- **What needs to be done**
For the word "packets", search the records and show each line in which it occurs.
── Entries provided ──
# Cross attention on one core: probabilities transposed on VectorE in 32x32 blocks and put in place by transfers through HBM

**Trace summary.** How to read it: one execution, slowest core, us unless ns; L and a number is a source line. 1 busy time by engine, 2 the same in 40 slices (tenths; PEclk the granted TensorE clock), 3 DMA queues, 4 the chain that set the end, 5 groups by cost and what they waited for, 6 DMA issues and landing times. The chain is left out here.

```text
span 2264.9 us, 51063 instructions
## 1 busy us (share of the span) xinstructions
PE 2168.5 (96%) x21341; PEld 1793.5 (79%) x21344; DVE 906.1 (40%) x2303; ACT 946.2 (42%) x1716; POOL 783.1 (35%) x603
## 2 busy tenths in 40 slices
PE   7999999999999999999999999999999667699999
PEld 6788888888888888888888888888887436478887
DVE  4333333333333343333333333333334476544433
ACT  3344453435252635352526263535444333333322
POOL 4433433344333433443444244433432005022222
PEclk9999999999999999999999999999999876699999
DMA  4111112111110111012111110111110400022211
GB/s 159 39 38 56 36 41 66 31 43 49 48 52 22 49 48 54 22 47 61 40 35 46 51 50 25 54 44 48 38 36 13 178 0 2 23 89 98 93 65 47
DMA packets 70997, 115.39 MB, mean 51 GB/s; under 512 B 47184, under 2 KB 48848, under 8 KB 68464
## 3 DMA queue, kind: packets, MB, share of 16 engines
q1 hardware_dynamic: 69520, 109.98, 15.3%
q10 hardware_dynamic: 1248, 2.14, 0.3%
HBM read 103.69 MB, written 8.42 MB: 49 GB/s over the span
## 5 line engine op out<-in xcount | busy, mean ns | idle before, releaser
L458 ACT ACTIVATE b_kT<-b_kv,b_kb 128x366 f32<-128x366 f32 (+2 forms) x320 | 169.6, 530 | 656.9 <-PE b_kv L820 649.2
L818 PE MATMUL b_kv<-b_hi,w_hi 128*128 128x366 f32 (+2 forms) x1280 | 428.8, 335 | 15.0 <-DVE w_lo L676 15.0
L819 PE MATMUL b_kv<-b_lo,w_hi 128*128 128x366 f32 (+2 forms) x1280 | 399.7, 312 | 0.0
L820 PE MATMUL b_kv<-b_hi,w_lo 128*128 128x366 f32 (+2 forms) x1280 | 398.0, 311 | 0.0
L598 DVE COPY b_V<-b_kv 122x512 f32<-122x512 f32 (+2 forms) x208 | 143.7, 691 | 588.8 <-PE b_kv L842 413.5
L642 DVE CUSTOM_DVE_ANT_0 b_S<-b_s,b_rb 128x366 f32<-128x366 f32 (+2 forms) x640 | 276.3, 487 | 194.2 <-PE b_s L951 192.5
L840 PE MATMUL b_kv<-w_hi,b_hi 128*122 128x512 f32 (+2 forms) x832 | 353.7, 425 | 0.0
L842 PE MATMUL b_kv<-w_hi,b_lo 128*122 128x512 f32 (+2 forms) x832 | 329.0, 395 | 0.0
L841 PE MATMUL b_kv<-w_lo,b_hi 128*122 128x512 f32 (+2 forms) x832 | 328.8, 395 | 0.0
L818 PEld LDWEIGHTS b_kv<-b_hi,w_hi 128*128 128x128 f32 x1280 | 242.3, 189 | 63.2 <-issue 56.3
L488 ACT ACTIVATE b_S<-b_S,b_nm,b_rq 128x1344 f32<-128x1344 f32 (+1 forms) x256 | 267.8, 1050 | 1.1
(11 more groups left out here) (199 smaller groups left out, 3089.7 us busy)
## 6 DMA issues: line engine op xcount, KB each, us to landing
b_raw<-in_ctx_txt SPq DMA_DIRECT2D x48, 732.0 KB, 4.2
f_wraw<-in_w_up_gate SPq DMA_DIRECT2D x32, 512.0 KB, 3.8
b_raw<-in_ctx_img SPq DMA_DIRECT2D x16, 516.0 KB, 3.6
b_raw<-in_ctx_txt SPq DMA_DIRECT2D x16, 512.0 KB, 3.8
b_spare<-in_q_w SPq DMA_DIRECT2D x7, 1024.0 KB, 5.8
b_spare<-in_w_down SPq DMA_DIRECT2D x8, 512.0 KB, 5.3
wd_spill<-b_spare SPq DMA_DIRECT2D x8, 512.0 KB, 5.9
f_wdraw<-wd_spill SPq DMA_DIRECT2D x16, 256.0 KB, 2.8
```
───
- **Your solution**
DMA packets 70997, 115.39 MB, mean 51 GB/s; under 512 B 47184, under 2 KB 48848, under 8 KB 68464
## 3 DMA queue, kind: packets, MB, share of 16 engines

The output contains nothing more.